MWCNT Modified Composite Pencil Graphite Electrodes Fabricated by Direct Dripping and Electrophoretic Deposition Methods: A Comparison Study

The CPG leads were 6H, 4H, 2H, HB, 2B, 4B, 6B and 8B of Mars Lumograph 100, Staedtler, Germany. The MWCNT (8 to15 nm OD, 3 to 5 nm ID, 50 μm length, purity >95%) was purchased from Chengdu Organic Chemicals Co. Ltd., Chinese Academy of Sciences, China. Araldite^@ epoxy resin was from Ciba-Geigy, Switzerland. Organic solvents were obtained from various sources. Scopoletin was from Sigma, USA. Water was ultra-pure (18.2 MΩ cm) from Direct – Q3 of Millipore, USA.

Scopoletin was used as standard to determine total coumarin in dry fruits of A. sessiliflorus. For this purpose, stock solutions of scopoletin were prepared in ethanol and stored at −20°C. A small amount was taken and left to equilibrate at room temperature before analysis. The stock solution was diluted with 0.1 M citric-Na₂HPO₄ buffer (pH 6.0) prior to use.

The dry fruits of A. sessiliflorus were pulverized in a disintegrator and then sieved through 100 meshes (powder: 44.42%). The powder was then kept and sealed at 4°C in brown vials. A 10 g of the powder was soaked in 100 mL ethanol for 24 h in the dark to extract coumarin. The extract obtained was then filtered and later subjected for the experiment.

Electrochemical measurements were carried out on potentiostat/galvanostat Model 273A complete with Power Suite program (EG&G, Princeton Applied Research, USA). A conventional three-electrode electrochemical cell comprising a platinum wire as auxiliary electrode, a c-MWCNT/CPGE as working electrode and an Ag/AgCl (sat. NaCl) as reference electrode, was used. Electrochemical impedance spectroscopy (EIS) measurements were carried out using frequency response analyser FRD 100 (EG&G, Princeton Applied Research, USA) at frequency range of 100 kHz to 100 mHz and AC voltage amplitude 5 mV. The result of EIS was analyzed using the ZSimpWin 3.22 software. The morphologies of the electrodes were characterized by LEO SUPRA 55VD ultra-high resolution analytical field emission scanning electron microscopy (FESEM) of ZEISS, Germany. The UV-Visible spectrophotometer Lambda 35 (Perkin Elmer, USA) with 1 cm quartz cell was used to determine scopoletin in the comparative study. The XRD profiles of pristine MWCNT and c-MWCNT were obtained at high-resolution using X-ray diffractometer model PANalytical (X'pert Pro, Netherlands) equipped with monochromatic high-intensity Cu Kα radiation (λ = 1.54056 Å, 40 kV, 30 mA) filter in the 2θ range 10–90°.
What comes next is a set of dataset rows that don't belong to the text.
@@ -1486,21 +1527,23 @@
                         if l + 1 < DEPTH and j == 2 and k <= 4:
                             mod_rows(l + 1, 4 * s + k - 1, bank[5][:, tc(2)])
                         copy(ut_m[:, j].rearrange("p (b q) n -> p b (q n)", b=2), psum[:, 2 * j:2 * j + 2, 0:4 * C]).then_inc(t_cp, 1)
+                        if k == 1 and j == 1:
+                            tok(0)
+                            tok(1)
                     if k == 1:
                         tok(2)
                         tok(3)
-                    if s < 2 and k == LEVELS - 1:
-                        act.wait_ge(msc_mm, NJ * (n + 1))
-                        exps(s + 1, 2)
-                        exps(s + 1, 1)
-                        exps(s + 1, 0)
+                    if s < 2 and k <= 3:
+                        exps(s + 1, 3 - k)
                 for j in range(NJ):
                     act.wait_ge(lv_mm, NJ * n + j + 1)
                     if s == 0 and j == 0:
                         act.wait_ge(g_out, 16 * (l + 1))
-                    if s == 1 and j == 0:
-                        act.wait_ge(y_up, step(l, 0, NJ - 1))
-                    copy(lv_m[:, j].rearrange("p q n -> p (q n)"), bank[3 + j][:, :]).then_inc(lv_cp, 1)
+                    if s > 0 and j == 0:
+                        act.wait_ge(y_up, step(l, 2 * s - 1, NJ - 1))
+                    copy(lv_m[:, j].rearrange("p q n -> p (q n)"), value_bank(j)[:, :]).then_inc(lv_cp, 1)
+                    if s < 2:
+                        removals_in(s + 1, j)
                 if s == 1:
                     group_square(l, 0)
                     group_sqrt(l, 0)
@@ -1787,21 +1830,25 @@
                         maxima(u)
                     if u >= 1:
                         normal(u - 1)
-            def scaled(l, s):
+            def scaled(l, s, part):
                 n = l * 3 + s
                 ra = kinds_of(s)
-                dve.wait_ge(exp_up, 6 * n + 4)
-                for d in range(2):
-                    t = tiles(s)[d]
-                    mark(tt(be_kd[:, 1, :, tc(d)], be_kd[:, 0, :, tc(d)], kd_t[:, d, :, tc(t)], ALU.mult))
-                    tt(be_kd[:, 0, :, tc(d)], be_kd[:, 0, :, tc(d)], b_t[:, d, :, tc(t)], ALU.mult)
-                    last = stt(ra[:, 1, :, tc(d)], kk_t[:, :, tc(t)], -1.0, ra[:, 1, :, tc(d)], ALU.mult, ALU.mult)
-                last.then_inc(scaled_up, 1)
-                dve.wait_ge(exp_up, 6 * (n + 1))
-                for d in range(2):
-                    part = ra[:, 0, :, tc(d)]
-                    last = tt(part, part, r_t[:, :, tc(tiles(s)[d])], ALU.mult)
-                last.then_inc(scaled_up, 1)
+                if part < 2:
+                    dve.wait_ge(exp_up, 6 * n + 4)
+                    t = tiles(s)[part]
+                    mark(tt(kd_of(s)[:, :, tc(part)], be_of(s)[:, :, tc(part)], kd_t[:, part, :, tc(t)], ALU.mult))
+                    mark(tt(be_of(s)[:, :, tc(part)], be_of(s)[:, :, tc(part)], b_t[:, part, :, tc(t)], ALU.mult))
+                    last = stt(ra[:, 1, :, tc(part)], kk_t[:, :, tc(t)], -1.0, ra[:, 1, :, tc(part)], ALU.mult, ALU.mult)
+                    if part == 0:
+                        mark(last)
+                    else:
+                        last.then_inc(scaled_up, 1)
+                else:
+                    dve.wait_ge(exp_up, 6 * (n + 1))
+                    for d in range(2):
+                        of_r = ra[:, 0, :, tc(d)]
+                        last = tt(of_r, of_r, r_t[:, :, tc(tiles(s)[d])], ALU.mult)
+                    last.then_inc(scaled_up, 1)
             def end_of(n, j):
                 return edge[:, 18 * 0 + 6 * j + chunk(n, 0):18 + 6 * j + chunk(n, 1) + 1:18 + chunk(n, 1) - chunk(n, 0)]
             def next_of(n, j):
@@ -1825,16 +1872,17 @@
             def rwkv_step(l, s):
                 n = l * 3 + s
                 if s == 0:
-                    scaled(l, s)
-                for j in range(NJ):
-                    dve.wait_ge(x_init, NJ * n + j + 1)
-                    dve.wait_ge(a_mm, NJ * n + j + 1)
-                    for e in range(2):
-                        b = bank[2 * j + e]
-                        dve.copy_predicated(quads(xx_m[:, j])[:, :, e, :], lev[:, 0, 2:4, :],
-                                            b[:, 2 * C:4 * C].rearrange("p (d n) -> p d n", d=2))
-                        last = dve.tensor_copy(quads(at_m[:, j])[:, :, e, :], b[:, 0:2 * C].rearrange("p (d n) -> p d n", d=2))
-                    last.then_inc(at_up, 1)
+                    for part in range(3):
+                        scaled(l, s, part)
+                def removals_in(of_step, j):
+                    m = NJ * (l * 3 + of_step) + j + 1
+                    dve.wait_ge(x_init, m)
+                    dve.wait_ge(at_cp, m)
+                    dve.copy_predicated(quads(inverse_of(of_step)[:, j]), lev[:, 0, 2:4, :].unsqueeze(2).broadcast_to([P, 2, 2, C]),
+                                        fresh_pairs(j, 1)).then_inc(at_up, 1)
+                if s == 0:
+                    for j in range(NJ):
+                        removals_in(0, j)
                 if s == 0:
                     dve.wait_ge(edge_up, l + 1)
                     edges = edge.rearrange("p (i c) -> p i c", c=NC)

The pristine MWCNT was purified by sonication in a 6 mol L⁻¹ HCl for 4 hours. Later, 50 mg of purified MWCNT was dispersed in a 40 mL mixture of H₂SO₄/HNO₃ (v: v = 3:1) prior to further sonication in a water bath for 7 hours at 40°C. After cooling at ambient temperature, the MWCNT was then centrifuged and washed to neutral. This pretreatment was subsequently repeated over again until all acids were removed. The final solid was then dried to a constant weight and characterized by FESEM and XRD. For a particular reason, DM was prepared using 1.0 mg mL⁻¹ dry c-MWCNT in DMF whilst EPD was prepared a 0.5 mg mL⁻¹ dry c-MWCNT dispersed in MeCN. Both suspensions were ready to use prior to 20 minutes sonication.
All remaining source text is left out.